19 March 2009

DVD: "Howard the Duck" - Special Edition

Howard the Duck
Directed by Willard Huyck
Screenplay by Willard Huyck & Gloria Katz
Based on the Marvel Comics Character "Howard the Duck" Created by Steve Gerber
Starring: Lea Thompson, Jeffrey Jones, Tim Robbins
DVD Release Date: 10 March 2009
MPAA Rating: PG
List Price: $14.98
Cinescopes Personality Types: Magical Creator, Youthful Sage, Chosen Adventurer

The Film
Minding his own business, Howard is inexplicably drawn from Duckworld and through space to ours.  His only companion is Beverly (Thompson), leader of an up-and-coming girl band in Cleveland.  Through Phil (Robbins), they are introduced to Dr. Jenning (Jones), who is apparently responsible for the scientific-experiment-gone-wrong that drew Howard here in the first place.  Their effort to reverse the action and send Howard home backfires, though, instead retrieving one of the banished Dark Lords from space!
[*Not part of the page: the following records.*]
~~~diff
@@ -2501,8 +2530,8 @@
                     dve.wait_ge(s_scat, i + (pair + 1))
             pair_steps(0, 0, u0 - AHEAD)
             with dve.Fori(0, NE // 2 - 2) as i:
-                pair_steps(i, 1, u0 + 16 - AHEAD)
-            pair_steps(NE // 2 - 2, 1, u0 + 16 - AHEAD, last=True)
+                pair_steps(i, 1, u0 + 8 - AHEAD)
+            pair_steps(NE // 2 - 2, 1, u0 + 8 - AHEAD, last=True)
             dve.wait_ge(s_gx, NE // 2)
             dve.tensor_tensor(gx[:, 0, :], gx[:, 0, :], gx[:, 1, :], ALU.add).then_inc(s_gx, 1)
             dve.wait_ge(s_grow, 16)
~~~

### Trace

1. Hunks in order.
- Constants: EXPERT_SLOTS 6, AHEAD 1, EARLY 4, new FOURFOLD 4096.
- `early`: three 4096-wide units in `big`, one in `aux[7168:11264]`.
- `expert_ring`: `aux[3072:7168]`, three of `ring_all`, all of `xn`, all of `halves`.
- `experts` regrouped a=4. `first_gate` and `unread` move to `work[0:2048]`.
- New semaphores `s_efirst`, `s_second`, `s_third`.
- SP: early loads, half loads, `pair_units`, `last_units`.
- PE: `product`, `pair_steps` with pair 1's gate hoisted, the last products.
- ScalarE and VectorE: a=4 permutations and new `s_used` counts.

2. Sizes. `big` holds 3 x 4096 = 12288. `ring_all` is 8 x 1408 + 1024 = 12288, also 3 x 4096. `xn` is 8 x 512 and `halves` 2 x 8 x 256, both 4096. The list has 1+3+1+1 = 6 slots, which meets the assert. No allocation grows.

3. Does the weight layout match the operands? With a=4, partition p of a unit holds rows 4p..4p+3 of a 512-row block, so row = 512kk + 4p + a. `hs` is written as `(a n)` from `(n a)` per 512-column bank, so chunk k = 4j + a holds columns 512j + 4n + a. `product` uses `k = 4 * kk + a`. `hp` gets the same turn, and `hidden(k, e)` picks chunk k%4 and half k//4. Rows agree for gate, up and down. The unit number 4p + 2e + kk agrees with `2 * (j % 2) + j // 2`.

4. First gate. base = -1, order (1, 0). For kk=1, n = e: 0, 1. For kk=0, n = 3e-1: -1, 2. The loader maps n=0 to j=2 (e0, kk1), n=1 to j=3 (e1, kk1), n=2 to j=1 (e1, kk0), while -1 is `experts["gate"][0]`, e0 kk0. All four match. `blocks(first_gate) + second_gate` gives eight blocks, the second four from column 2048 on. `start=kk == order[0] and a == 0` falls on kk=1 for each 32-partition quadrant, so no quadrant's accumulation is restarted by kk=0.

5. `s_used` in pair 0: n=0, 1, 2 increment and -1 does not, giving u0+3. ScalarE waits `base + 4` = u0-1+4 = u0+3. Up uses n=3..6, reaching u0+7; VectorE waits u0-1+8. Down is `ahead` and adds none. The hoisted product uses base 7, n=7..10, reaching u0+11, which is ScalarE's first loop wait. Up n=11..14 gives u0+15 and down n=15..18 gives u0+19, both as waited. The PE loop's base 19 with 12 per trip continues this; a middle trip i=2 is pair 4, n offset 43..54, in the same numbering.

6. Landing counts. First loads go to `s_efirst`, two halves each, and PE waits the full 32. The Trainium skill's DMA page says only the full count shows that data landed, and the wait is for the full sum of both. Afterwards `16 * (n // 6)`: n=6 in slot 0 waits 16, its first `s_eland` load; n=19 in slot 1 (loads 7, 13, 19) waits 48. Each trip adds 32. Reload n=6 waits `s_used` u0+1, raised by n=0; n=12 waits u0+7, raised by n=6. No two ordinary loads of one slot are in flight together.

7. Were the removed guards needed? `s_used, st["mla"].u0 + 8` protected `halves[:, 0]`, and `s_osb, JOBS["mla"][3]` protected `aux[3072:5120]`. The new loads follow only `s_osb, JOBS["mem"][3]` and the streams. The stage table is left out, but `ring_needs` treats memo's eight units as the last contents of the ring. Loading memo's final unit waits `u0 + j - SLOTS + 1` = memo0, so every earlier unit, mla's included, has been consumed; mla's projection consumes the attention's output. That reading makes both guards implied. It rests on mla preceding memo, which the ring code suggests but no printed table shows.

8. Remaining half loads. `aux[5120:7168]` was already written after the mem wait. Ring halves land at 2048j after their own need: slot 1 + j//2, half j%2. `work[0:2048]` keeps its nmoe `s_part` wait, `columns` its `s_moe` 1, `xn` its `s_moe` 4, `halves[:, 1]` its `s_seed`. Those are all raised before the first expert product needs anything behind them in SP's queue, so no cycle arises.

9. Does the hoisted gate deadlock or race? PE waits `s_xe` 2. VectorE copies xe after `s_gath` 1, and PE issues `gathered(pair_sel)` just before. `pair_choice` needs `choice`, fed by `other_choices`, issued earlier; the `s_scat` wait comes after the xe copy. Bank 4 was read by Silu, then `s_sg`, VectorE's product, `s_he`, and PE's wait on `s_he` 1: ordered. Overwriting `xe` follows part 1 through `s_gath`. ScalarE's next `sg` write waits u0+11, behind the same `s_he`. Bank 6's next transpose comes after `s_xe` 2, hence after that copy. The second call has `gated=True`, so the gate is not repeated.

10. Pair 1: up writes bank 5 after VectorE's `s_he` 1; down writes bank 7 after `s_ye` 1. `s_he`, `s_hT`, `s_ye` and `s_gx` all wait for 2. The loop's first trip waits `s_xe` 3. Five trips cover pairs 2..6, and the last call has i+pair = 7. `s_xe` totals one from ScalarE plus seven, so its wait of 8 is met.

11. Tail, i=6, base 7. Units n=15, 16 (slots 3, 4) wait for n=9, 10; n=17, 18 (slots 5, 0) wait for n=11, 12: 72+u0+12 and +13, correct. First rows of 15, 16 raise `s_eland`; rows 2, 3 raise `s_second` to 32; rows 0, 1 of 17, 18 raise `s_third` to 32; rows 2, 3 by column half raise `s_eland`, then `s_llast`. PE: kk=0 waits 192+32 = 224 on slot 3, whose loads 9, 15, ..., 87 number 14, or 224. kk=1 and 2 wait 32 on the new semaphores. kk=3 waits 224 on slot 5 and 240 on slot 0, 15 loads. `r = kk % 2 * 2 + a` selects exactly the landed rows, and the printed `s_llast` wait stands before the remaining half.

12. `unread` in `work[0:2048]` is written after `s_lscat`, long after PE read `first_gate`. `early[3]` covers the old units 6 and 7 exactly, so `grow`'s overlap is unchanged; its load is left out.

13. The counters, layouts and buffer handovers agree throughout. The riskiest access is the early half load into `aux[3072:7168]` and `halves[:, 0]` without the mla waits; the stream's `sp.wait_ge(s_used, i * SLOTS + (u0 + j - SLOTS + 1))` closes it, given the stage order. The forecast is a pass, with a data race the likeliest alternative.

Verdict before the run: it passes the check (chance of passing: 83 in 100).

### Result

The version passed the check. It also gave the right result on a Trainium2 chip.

There are two new features; one, "A Look Back at Howard the Duck" focuses on the production of the film.  The other, "Releasing the Duck," spotlights post-production and the disappointing reaction to the film upon its release in 1986.  There are four vintage features that last a few minutes apiece, and two teaser trailers.  Curiously, the trailers play back-to-back and there is no option of viewing them individually.

The Recommendation
George Lucas, Gloria Katz, Willard Huyck--their previous collaboration was the outstanding American Graffiti.  Lea Thompson was fresh off Back to the Future; Tim Robbins, Top Gun on his way to his breakout in Bull Durham.  Katz and husband Huyck felt this would have been better as an animated feature and Universal was too impatient to wait that long.  Still, being in the hands of Phil Tippett (stop-motion effects), Ben Burtt (sound editing) and John Barry (composer) should have been a safe place for any film.  The film has developed a cult following, and these fans would argue that it was simply ahead of its time.  They may be right.  Aside from the fact that, obviously, today the film would have a CGI Howard, it has aged fairly well in truth; parents should know, however, that this was a 1986 PG; today, it would easily be a PG-13.